What you need to know to make your decision.
You may need permission from a few entities before you can run a business from home; one of these is your mortgage provider or landlord. You should check with your landlord/mortgage provider to find out what their stance is on running a business from your home. You should also contact your local planning office if it is necessary for you to make major alterations to your property.
You should also request approval from your local council if the following are applicable to you: you’re going to get lots of customers or deliveries coming to your house, you want to advertise outside your home, or you need a license to run your business.

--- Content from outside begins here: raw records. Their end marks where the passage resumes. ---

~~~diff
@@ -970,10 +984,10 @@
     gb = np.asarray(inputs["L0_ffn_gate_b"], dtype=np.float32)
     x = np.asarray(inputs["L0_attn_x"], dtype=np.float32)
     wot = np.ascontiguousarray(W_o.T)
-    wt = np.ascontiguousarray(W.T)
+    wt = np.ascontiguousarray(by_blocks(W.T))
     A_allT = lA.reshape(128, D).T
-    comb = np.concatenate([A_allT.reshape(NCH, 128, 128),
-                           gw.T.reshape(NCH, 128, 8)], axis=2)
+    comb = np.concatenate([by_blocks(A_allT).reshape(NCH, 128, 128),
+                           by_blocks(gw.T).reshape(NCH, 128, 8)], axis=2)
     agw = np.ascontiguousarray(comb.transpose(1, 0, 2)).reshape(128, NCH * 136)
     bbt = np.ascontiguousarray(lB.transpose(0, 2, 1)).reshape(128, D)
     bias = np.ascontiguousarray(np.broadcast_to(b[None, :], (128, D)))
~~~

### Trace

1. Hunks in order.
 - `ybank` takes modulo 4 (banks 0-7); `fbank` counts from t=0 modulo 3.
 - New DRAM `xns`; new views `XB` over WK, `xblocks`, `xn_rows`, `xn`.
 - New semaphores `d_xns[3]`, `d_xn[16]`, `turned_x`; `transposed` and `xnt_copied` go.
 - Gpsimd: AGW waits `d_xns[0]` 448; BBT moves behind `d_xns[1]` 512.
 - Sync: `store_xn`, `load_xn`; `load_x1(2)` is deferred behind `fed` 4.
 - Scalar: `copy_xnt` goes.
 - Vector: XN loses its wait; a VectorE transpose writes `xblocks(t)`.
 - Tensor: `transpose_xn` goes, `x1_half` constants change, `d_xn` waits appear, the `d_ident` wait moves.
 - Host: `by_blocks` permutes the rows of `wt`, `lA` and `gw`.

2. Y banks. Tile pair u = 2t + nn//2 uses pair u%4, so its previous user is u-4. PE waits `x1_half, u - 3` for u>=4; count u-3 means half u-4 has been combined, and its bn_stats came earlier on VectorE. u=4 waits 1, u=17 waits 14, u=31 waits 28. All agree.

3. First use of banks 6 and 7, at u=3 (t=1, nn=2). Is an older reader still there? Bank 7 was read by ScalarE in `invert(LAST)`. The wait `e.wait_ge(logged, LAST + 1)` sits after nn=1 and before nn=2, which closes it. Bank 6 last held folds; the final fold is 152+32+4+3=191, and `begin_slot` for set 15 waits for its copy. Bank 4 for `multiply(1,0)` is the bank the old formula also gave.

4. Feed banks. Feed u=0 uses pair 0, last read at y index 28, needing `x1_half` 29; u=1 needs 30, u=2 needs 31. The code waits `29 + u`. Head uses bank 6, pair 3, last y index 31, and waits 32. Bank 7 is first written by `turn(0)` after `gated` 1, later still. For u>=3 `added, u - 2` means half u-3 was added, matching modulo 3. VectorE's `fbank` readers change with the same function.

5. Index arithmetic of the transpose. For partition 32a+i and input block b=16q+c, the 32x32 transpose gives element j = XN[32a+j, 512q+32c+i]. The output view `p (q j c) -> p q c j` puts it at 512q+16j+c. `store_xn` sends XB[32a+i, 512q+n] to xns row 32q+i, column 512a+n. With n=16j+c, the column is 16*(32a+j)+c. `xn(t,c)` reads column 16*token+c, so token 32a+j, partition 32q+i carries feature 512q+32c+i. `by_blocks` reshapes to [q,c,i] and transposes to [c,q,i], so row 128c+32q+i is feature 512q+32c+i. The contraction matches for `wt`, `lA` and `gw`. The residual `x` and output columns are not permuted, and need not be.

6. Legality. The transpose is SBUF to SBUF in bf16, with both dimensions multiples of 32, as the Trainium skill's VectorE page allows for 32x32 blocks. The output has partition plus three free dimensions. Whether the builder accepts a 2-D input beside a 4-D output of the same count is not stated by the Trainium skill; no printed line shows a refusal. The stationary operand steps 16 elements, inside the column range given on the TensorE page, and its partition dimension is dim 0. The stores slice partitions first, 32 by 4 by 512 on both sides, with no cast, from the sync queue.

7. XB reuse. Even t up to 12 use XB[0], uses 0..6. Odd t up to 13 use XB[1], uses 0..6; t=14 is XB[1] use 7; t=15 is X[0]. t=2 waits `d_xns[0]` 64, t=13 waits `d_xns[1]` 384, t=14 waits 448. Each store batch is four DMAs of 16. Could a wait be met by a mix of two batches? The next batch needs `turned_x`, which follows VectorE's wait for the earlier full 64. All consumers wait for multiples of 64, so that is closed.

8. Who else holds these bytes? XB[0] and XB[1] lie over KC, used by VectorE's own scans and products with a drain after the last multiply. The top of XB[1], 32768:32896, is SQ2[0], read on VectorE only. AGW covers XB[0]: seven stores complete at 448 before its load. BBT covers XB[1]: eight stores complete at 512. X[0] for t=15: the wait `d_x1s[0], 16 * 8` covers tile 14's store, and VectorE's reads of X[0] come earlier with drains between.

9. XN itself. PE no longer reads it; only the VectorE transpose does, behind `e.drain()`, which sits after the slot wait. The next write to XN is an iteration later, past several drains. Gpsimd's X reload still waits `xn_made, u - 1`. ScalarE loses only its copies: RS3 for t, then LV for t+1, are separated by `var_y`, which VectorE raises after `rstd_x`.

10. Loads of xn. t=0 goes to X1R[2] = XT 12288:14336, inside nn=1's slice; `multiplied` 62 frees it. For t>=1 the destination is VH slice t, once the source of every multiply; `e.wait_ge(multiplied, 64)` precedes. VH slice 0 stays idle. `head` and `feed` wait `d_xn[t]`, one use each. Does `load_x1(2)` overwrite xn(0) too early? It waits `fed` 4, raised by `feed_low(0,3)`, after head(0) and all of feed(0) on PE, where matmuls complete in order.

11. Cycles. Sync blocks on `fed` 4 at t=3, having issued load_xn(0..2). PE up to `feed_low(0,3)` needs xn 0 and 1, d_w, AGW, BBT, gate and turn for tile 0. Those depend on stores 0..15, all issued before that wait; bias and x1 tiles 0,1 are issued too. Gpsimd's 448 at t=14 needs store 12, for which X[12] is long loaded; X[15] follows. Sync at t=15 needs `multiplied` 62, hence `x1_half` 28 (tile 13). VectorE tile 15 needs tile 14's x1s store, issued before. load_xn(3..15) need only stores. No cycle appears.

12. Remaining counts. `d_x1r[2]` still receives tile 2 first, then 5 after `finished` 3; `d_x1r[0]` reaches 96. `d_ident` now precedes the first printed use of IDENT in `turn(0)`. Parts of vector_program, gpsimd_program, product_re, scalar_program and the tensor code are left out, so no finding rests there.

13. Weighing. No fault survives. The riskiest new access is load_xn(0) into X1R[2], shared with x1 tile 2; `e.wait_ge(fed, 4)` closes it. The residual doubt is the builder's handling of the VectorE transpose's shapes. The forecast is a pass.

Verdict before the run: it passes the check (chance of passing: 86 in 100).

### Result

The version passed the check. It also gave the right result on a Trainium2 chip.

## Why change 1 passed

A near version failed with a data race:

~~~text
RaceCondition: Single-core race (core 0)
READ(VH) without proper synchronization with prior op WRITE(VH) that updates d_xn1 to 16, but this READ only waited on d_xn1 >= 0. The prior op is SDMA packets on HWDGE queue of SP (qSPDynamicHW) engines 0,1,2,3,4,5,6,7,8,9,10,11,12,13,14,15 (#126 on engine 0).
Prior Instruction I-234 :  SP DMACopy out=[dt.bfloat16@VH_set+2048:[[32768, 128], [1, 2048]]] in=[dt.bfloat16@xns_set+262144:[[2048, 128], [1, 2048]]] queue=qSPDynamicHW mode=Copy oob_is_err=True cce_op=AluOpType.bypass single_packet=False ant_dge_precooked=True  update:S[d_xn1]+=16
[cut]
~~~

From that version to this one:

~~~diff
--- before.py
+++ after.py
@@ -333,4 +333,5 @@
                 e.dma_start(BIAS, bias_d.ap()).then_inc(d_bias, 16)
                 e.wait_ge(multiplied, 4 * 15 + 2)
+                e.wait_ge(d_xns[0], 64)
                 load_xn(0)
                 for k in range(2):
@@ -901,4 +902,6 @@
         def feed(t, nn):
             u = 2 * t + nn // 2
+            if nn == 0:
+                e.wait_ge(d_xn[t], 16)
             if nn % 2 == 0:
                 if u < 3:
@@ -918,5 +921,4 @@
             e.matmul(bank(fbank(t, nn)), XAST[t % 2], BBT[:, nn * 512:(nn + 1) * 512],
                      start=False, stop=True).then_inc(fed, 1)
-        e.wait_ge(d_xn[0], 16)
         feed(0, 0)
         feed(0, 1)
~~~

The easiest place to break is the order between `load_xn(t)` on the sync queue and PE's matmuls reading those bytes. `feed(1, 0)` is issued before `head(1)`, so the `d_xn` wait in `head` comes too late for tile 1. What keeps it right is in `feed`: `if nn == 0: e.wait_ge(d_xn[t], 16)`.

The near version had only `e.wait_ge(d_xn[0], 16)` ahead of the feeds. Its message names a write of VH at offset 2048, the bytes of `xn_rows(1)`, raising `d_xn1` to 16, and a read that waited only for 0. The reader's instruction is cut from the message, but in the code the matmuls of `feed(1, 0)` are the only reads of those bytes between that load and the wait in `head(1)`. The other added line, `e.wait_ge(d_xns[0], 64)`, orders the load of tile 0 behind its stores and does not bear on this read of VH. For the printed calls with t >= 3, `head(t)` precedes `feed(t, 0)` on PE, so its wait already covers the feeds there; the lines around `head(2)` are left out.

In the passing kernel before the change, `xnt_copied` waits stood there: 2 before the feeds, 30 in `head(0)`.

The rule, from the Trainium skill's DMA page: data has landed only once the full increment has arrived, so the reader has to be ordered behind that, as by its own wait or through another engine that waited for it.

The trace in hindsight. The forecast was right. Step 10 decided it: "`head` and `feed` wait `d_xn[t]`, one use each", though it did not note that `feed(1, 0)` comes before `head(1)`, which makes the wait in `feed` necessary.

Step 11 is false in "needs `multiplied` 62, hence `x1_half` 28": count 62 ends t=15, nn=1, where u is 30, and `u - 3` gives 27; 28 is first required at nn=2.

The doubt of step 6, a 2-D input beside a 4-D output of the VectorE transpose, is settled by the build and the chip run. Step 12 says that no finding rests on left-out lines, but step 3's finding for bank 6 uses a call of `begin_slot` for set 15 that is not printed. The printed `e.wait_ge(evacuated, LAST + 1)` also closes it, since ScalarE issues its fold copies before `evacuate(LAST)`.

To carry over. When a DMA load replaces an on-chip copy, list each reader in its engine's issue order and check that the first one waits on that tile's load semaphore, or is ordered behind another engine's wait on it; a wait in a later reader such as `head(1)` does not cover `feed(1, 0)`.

You may need insurance for your home business. Home insurance may not cover your business (e.g. stock, computers, and customers visiting your premises). It is advisable to check your policy and contact your insurance company if you are unsure whether or not your business is covered by your home insurance.
3. Tax Allowances
You can include your business costs in your self-assessment tax return if you’re a sole trader or part of a business partnership. You can also claim a proportion of the cost of things like council tax, heating, lighting, phone calls and broadband. However, you may be liable to pay capital gains tax on the part of your property that you use for your business.
4. Business Rates
You may have to pay business rates on the space within a property that you use for business. This depends on whether the Valuation Office Agency (VOA) (local assessor in Scotland) has given a rateable value to a part of your home. Additionally, you may qualify for small business rate relief if your property has a rateable value of £12,000 or less. You will still have to pay council tax on the rest of your property.
5. Health and Safety
Last but not least, you need to be aware that you will need to implement health and safety procedures as you would with any other business.